I once met an orthodox Rabbi (curly locks, black outfit, and hat torah in pocket) from New York. He clarified to me that according to Talmudic law and the teachings of the holy torah the state of Isreal is an illegal and unlawful becuase the state of Israel should only be built by the instruction of the awaited messiah. He said that Israel is definitely not built on religion but a secular one and those who run it are masonic mafia types and definitely not practicing Jews. He ended by blowing me away saying that that land should only be recognized as Palestine and that the oppression must stop and the Jews must leave remaining in exile until the coming of the messiah.

I'm interested in your take on this O sons of Jacob???

11 Antworten

Relevanz
  • vor 1 Jahrzehnt
    Beste Antwort

    You met a person of the ultra-Orthodox Jewish community. (In Israel, it's just Orthodox, but in America, it's ultra-Orthodox.) They are anti-Zionist because they believe only the messiah can restore Israel. I disagree with them. Many Jews do. And he definitely wasn't carrying a Torah in his pocket, I promise you that.

  • ?
    Lv 6
    vor 1 Jahrzehnt

    WADR, you will pardon me for being a bit skeptical. While there are indeed a tiny minority of anti-Zionist religious Jews (let's say 0.00001 percent), there are certain things here that just don't fit.

    This Palestine but, for example. The following is the statement of a Muslim Arab:

    “Why is it that on June 4th 1967 I was a Jordanian and overnight I became a Palestinian?”

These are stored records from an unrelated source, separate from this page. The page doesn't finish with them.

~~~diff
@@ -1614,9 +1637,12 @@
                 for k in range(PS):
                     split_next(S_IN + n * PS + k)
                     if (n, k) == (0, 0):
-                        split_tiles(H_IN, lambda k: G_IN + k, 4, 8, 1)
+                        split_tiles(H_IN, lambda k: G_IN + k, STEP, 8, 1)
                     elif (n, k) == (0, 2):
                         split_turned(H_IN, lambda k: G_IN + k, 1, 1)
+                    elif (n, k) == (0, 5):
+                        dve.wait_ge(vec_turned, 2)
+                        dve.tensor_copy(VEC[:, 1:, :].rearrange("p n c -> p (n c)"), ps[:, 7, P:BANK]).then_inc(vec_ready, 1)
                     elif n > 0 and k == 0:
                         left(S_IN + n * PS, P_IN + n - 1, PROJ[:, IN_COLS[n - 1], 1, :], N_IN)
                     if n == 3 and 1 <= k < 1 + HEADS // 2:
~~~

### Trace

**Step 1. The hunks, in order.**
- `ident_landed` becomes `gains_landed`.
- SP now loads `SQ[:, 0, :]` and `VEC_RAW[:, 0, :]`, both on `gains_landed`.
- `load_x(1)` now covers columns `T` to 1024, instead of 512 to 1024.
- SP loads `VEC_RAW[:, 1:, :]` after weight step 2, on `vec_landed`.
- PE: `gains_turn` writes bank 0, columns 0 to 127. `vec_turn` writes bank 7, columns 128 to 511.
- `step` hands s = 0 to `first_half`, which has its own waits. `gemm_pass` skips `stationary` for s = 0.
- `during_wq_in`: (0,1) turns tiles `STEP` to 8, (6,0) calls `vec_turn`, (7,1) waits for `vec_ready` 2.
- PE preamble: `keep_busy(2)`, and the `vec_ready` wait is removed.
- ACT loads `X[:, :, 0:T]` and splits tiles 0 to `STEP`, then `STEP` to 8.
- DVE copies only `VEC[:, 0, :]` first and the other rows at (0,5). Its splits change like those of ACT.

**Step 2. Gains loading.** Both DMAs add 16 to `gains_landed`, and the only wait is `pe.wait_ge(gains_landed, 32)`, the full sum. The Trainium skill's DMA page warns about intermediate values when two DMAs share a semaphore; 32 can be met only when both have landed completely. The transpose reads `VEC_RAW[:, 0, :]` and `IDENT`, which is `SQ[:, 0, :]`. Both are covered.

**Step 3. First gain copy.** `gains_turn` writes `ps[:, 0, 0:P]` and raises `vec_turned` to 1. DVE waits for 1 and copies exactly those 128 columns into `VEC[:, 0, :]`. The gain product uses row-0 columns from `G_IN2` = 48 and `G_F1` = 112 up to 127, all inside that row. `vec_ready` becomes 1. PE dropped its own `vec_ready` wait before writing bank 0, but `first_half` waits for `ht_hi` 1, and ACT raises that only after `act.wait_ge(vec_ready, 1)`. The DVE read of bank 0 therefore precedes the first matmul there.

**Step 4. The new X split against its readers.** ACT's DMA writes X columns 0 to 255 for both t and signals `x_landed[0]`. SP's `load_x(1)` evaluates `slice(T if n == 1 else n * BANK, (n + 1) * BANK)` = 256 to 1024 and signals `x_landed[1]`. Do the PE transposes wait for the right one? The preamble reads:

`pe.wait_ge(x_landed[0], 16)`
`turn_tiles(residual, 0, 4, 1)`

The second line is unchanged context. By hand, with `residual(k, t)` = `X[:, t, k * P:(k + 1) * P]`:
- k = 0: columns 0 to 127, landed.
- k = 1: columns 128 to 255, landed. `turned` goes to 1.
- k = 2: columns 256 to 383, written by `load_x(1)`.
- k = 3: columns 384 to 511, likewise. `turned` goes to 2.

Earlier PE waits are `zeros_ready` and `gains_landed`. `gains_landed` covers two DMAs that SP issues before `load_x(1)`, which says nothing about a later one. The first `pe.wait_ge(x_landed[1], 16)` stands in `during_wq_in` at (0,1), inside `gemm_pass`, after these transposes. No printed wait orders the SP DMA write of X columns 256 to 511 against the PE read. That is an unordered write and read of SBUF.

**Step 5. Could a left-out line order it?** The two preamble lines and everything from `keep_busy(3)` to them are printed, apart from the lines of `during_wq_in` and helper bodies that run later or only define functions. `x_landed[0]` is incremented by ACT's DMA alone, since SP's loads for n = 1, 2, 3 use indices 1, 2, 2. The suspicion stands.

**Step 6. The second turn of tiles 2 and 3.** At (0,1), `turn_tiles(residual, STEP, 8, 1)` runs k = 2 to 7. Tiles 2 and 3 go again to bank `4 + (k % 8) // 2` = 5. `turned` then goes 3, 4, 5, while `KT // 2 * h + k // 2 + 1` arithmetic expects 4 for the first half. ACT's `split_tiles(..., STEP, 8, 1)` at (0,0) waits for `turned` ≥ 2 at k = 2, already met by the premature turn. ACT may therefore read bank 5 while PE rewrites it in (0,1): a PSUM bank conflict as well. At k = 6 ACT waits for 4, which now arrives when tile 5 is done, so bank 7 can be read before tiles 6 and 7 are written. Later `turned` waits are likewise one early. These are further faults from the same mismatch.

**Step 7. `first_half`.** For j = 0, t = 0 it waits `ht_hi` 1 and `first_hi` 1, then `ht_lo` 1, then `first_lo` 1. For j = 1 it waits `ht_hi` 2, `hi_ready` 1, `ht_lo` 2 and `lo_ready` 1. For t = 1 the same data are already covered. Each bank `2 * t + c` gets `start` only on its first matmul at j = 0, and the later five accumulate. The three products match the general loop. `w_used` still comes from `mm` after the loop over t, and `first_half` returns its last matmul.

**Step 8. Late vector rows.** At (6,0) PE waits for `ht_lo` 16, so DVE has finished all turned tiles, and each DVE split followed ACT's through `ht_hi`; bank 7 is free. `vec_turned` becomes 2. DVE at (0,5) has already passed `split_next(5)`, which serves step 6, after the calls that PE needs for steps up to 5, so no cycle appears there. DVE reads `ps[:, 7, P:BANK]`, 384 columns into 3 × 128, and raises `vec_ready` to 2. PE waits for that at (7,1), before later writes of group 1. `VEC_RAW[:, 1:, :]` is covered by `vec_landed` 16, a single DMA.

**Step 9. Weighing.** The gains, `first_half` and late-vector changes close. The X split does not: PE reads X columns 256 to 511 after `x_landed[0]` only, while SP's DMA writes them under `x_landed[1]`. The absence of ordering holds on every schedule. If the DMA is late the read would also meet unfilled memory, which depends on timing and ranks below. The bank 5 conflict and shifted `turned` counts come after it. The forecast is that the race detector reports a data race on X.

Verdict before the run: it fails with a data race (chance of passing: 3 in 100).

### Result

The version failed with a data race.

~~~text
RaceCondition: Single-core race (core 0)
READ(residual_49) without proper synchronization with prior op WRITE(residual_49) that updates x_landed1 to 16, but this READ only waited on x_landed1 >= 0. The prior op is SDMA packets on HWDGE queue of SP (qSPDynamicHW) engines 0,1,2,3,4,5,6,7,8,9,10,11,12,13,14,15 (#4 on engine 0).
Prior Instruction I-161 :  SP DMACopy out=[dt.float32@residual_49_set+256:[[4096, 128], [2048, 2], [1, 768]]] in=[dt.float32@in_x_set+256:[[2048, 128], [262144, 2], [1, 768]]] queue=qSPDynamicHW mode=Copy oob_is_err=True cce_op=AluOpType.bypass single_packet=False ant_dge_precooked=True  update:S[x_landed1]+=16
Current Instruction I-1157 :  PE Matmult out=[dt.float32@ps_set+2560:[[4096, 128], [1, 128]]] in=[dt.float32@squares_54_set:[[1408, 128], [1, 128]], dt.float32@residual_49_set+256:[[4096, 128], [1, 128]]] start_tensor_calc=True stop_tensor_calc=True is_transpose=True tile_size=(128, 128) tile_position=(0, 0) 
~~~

    “We did not particularly mind Jordanian rule. The teaching of the destruction of Israel was a definite part of the curriculum, but we considered ourselves Jordanian until the Jews returned to Jerusalem. Then all of the sudden we were Palestinians - they removed the star from the Jordanian flag and all at once we had a Palestinian flag”.

    “When I finally realized the lies and myths I was taught, it is my duty as a righteous person to speak out”.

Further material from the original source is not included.